YOUR TASK: Filter out all lines without the word "reordering" from the data below, please, and copy the rest.

┌─ PROVIDED RECORDS

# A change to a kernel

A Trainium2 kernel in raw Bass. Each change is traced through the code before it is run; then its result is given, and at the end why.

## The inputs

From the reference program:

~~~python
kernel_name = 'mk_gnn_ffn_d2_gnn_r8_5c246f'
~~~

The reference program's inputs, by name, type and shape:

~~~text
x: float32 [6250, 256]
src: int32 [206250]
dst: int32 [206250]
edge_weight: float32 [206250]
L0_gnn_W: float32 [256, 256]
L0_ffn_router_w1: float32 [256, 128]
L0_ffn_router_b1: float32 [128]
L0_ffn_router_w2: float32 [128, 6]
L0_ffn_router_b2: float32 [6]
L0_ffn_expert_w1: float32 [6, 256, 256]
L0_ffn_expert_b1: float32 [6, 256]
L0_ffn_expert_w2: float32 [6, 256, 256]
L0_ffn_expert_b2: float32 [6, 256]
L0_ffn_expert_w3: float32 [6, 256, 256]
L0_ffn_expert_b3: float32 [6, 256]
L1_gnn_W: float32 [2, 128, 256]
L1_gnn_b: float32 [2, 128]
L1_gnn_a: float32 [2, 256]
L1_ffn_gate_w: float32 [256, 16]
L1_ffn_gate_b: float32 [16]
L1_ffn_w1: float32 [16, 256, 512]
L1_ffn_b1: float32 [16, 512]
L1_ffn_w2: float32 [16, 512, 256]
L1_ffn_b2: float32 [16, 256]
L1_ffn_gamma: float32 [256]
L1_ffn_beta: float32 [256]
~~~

└─
┌─ PROVIDED RECORDS

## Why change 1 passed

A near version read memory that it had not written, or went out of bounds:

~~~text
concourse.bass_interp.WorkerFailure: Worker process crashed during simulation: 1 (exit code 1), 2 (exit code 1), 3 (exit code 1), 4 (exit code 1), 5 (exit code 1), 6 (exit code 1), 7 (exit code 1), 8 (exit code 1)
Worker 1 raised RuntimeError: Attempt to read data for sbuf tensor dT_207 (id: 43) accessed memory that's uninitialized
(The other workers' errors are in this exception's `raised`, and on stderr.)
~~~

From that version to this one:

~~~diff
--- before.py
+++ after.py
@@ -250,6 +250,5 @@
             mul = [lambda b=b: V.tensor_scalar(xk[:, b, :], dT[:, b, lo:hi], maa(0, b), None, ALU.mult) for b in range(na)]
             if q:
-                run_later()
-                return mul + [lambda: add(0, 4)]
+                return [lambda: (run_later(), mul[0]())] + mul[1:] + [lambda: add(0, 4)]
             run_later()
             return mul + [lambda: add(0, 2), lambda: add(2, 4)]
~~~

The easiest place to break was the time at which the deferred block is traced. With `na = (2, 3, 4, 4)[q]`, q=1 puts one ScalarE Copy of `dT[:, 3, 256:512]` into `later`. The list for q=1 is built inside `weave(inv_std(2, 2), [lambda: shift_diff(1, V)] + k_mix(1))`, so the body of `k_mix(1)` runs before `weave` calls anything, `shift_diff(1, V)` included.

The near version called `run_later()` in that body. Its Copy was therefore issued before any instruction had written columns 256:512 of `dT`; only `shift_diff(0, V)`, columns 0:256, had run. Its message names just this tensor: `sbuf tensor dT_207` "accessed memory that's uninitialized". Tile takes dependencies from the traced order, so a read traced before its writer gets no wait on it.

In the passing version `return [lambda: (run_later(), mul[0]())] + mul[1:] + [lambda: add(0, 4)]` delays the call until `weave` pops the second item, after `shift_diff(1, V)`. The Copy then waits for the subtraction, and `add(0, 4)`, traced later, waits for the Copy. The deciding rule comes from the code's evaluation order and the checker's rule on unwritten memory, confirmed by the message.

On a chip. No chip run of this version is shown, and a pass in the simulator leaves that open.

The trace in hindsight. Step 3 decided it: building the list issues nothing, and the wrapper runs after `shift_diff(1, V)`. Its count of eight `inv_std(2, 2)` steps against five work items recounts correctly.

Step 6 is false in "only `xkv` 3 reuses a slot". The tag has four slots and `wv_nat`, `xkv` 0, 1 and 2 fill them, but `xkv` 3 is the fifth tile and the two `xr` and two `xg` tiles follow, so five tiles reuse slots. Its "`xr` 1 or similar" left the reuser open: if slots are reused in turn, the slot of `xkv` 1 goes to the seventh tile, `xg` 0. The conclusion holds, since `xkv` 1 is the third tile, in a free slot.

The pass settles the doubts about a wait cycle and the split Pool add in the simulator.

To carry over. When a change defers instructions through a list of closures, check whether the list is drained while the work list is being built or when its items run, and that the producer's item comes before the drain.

└─
┌─ PROVIDED RECORDS

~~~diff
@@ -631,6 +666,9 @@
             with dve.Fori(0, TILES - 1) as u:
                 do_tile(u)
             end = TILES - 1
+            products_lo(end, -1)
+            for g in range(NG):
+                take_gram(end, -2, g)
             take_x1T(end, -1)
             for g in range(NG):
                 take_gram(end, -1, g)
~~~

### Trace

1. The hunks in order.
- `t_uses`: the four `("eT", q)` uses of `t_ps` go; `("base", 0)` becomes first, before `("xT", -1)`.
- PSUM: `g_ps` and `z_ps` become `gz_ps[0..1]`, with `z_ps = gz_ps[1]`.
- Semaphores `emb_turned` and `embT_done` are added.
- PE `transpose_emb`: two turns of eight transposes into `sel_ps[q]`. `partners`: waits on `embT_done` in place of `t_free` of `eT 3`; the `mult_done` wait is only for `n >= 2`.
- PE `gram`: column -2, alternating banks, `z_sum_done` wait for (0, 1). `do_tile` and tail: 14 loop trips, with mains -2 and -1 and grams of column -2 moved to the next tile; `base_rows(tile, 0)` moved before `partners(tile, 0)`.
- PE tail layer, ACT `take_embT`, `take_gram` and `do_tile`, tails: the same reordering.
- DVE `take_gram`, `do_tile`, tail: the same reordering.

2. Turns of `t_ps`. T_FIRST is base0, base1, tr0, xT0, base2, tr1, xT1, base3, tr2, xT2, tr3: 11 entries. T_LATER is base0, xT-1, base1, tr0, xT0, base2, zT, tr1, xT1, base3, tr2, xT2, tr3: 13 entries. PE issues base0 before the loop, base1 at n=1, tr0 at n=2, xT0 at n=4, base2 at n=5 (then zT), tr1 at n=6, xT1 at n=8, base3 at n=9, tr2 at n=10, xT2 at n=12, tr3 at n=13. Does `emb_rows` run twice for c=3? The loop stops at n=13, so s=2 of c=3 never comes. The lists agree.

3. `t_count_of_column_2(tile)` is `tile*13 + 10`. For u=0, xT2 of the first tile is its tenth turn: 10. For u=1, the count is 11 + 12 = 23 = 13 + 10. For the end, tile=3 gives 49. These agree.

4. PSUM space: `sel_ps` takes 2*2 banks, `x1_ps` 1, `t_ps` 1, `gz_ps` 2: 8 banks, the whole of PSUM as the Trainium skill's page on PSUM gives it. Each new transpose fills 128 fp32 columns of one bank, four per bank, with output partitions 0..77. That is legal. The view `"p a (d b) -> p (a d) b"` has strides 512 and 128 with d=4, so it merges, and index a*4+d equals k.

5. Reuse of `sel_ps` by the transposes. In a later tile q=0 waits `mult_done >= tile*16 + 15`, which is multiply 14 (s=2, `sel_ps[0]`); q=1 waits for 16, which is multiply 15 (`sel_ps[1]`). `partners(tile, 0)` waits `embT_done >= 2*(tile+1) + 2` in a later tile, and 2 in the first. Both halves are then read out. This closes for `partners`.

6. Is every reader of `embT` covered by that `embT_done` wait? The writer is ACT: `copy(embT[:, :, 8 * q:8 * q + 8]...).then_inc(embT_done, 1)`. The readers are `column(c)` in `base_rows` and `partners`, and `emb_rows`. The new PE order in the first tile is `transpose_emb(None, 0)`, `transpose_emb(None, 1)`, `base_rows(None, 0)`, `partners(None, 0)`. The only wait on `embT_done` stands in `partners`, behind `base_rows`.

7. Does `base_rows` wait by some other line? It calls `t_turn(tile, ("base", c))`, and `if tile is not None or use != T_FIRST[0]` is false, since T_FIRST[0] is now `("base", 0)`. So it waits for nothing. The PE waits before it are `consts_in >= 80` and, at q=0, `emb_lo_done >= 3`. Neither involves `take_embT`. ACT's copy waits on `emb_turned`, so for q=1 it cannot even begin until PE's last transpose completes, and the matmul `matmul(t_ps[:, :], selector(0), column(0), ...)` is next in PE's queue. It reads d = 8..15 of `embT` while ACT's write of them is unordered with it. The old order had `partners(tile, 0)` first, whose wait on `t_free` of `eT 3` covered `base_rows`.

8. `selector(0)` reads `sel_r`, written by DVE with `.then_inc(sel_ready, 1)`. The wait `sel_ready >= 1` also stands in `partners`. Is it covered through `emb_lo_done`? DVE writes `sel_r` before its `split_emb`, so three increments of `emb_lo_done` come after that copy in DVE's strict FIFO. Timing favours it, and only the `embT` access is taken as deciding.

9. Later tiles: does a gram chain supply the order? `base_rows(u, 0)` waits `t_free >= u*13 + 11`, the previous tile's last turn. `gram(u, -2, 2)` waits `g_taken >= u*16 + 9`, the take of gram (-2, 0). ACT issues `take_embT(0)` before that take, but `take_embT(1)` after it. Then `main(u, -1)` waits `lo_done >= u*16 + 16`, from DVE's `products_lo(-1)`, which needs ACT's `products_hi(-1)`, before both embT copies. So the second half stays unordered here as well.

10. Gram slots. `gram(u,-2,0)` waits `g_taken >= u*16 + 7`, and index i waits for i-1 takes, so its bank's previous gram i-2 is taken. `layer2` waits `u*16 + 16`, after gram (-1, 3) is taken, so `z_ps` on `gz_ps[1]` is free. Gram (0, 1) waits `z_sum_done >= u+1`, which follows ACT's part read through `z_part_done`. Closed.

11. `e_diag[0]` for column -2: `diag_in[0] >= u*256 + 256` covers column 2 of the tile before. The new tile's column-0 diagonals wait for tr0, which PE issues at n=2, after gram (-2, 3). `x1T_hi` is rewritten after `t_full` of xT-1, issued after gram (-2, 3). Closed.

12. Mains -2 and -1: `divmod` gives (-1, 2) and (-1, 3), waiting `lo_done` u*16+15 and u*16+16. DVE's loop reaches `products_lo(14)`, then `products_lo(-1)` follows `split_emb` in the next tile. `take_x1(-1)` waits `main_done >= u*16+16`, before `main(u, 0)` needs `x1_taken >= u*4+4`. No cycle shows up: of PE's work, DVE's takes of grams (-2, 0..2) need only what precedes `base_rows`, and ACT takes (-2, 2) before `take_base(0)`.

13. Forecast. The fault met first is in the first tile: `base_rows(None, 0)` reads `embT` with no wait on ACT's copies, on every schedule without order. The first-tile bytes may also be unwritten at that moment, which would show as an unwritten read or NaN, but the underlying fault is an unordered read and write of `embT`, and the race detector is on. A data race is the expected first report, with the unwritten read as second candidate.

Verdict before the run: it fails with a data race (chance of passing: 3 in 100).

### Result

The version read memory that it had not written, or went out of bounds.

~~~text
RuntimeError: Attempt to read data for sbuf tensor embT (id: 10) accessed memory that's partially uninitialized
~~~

└─

ANSWER BELOW:
- PE tail layer, ACT `take_embT`, `take_gram` and `do_tile`, tails: the same reordering.
- DVE `take_gram`, `do_tile`, tail: the same reordering.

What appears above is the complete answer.